I continue to approach Latin America from a variety of angles. For an overview of the culture up to the early 19th century, I have found Mariano Picon-Salas's A Cultural History of Spanish America very useful. I spotted this book on a shelf at the University of Wisconsin -- Green Bay's Cofrin Library, and eventually picked up a used copy of my own. (Bookfinder, a site that aggregates listings from Amazon, Abebooks, Alibris, Biblio, and other sources, is generally where I do my research to find reasonably priced copies of books I want.) Picon-Salas's last two chapters, on the Enlightenment era in Spanish America, intersect nicely with the studies I posted about yesterday. The Enlightenment was especially revolutionary in Hispanic cultures because their separation of politics and religion was quite incomplete, and their embrace of market capitalism very sketchy, compared to other European cultures at that date. Picon-Salas has a lot to say about this.
I've been concentrating just now on three geographic areas: Mexico; Cuba; Argentina and Chile.
Mexico: Joseph Wood Krutch's The Forgotten Peninsula (1961), about Baja California, was a delightful read. Krutch caught Baja on the cusp of major (primarily touristic) change, when it was still somewhat virginal (the Spaniards had always had a heck of an unsuccessful time there). You never know when a shapshot will catch something that is about to be gone.
I also read a fascinating essay by Ronald Ecker on "The Tlatelolco Massacre in Mexico," an event that has spooked me for years. I remember first encountering a reference to it in J. Hoberman's and Jonathan Rosenbaum's Midnight Movies, in the chapter on Alejandro Jodorowsky, who was in the vicinity when the 1968 massacre took place. I have a library copy of Elena Poniatowska's Massacre in Mexico that I hope to get to soon.
Cuba: T. J. English's entertaining and informative Havana Nocturne, about the activities of the Mob in Cuba in the decades before the Revolution, overlaps with my other explorations on crime of the 1920-1960 era (which was partly brought on by my enthusiasm for the television series The Untouchables) and on the CIA. Lillian Llanes's book of photographs, Havana Then and Now, helps me visualize a city I've never visited (but would love to).

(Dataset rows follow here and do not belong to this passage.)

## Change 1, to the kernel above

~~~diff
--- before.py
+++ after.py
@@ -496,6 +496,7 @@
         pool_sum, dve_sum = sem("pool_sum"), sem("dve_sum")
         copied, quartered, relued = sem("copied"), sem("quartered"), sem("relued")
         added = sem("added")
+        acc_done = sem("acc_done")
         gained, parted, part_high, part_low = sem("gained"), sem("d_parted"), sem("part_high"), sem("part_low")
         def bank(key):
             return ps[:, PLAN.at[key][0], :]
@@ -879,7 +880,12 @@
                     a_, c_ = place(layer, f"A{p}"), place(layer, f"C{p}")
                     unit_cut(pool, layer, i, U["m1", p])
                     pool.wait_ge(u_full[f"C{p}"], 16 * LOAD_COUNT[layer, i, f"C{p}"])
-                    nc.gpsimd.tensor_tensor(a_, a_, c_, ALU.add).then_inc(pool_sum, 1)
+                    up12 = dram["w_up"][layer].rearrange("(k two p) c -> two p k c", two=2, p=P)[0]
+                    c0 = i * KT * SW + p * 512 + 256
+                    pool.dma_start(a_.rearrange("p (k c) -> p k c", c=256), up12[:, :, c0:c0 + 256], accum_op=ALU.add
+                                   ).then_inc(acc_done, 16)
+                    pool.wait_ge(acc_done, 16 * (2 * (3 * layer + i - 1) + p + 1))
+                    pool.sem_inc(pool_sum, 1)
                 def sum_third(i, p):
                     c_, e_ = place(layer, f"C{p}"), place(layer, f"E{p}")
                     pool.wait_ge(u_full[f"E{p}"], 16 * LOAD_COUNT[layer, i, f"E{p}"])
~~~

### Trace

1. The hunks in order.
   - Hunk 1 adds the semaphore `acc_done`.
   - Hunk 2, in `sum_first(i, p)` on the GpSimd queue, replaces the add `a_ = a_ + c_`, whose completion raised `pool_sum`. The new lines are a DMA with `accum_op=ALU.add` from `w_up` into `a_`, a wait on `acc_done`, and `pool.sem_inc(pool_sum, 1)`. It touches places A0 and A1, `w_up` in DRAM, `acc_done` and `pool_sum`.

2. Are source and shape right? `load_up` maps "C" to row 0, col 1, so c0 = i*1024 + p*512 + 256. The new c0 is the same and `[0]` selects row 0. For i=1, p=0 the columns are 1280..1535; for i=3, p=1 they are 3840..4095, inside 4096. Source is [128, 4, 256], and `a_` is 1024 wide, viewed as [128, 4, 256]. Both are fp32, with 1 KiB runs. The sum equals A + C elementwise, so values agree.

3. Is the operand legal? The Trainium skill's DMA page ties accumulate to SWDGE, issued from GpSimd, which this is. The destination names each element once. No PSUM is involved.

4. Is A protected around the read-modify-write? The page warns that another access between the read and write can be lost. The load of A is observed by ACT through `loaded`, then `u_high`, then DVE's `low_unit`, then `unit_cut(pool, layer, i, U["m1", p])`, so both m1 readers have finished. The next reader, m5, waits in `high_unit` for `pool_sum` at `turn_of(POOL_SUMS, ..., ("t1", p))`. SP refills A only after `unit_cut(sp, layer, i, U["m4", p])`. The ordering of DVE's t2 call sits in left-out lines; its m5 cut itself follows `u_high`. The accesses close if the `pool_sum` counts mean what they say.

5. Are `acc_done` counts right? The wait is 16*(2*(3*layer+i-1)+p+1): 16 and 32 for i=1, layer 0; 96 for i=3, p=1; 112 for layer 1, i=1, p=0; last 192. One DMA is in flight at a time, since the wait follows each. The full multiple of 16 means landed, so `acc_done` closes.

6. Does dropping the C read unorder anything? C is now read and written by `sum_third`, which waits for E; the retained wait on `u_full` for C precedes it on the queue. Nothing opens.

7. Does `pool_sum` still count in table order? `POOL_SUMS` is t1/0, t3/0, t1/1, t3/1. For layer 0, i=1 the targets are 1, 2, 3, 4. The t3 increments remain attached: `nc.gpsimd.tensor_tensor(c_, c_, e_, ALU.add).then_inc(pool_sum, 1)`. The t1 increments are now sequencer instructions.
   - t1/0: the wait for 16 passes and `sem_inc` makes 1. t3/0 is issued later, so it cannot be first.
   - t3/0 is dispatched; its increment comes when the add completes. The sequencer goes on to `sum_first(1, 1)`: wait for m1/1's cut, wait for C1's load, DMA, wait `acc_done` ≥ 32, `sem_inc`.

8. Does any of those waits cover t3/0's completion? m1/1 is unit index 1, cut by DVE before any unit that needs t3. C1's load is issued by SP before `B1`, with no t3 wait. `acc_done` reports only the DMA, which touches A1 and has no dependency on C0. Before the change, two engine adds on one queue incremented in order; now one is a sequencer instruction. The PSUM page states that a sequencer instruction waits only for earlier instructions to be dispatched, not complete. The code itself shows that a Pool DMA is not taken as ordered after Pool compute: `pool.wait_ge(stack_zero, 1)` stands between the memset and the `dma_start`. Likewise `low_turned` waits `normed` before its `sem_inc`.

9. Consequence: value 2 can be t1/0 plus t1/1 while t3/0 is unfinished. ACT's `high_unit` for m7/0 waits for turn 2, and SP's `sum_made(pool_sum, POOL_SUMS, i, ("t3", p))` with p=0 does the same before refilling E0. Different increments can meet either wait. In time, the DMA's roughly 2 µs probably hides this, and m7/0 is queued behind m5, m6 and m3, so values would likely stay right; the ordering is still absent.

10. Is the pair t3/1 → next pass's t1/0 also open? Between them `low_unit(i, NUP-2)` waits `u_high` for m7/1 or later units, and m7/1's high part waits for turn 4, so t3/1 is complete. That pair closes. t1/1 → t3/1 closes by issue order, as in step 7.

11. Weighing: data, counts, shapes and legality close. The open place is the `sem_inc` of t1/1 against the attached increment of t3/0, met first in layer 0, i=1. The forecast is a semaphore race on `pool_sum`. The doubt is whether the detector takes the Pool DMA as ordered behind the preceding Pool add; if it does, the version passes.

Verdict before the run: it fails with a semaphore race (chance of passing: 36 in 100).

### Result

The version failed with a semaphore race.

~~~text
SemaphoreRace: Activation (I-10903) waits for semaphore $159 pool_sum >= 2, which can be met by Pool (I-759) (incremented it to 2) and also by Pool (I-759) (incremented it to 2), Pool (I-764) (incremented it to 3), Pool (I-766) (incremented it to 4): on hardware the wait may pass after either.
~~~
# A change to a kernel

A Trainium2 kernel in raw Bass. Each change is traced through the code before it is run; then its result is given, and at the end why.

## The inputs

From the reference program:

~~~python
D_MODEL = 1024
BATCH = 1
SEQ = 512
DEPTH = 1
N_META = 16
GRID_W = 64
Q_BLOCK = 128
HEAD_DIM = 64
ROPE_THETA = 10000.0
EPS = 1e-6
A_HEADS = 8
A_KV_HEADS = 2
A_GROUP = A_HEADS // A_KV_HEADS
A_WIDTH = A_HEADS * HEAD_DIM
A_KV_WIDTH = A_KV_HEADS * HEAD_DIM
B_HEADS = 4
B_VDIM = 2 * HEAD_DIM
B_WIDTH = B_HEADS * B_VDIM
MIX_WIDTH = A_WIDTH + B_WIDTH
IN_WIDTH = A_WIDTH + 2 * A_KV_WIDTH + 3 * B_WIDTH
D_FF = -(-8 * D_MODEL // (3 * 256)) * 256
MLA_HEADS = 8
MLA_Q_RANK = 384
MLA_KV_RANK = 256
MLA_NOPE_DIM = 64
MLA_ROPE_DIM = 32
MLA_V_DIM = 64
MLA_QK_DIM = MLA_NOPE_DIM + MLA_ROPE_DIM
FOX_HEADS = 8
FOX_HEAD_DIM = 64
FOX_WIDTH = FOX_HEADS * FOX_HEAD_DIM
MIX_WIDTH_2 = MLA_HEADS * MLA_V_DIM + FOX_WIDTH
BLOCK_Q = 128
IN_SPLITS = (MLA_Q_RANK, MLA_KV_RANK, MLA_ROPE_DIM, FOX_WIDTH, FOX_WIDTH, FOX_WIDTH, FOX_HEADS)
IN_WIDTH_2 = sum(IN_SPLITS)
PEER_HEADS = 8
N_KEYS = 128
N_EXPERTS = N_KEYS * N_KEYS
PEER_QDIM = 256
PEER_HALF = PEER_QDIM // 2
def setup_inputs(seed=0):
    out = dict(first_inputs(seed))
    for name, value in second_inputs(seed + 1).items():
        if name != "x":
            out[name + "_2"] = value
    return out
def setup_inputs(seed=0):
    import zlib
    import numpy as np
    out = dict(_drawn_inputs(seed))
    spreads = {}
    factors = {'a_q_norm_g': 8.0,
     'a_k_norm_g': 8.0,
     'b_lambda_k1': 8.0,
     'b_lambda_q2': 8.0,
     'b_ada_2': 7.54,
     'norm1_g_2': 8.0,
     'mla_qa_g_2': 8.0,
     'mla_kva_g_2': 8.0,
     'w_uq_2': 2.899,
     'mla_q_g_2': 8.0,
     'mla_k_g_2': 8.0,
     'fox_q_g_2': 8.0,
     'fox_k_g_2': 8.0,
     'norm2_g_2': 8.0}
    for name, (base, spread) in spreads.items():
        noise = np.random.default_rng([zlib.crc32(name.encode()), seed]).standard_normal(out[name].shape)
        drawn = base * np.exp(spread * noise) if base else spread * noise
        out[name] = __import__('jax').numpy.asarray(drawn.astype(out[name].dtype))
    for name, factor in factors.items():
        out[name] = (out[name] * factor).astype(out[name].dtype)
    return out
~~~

Argentina and Chile: I have always been taken with descriptions of Buenos Aires as one of the most labyrinthine of cities, and found some more writing in that vein in Jorge Luis Borges's peculiar "biography" of the early 20th century Buenos Aires poet Evaristo Carriego. It's really not so much a biography as a series of essays (on tango, and so on) that revolve around the city and Carriego. I also re-watched Martin Donovan's 1988 Buenos Aires-set thriller Apartment Zero, which I found somewhat less impressive on a second viewing -- the ending is facile -- but still flavorful, with a fine lead performance by Colin Firth. Apartment Zero's depiction of an older apartment building full of "characters" came to mind in the early chapters of British journalist Miranda France's Bad Times in Buenos Aires, since France seems to have taken up residence in just such a building -- maybe it is the norm. France is dyspepetic about the city, as her title indicates, but shrewd and insightful nonetheless, and frequently laugh-out-loud funny in that way British travel writers have (see: Peter Biddlecombe, Daniel Kalder). I especially enjoyed her descriptions of Argentina as a country obsessed with psychoanalysis, a tendency I had read about elsewhere (Woody Allen is one of the most popular film-makers there).
Argentina and Chile fit together geographically, and in some respects (not all) their experiences run parallel -- their political situations in the Seventies, with death squads and thousands of los desaparecidos (the disappeared), were thoroughly unsavory and still cast a shadow. Miranda France writes about this at length with respect to Argentina, and I watched Costa-Gavras's 1982 film Missing, about the disappearance of American journalist Charles Horman in Santiago, to get a feel for that era in Chile. It's not news to report that this is an exceptional film; Jack Lemmon and Sissy Spacek are sensational in it. The atmosphere is powerfully somber, and I don't think it's fair to say, as some have, that the film privileges the disappearance of one American over the deaths of thousands of Chileans. Every story has its hook, and what happened to Horman is the hook here, but the film brings you up right up against the reality of a country awash in death and political terror. It is sad that should so often be what you do find in investigating the recent history of Latin America.
Now I'm reading former British Ambassador to Chile John Hickman's News from the Ends of the Earth, to give myself more of a perspective on the history of this singular country.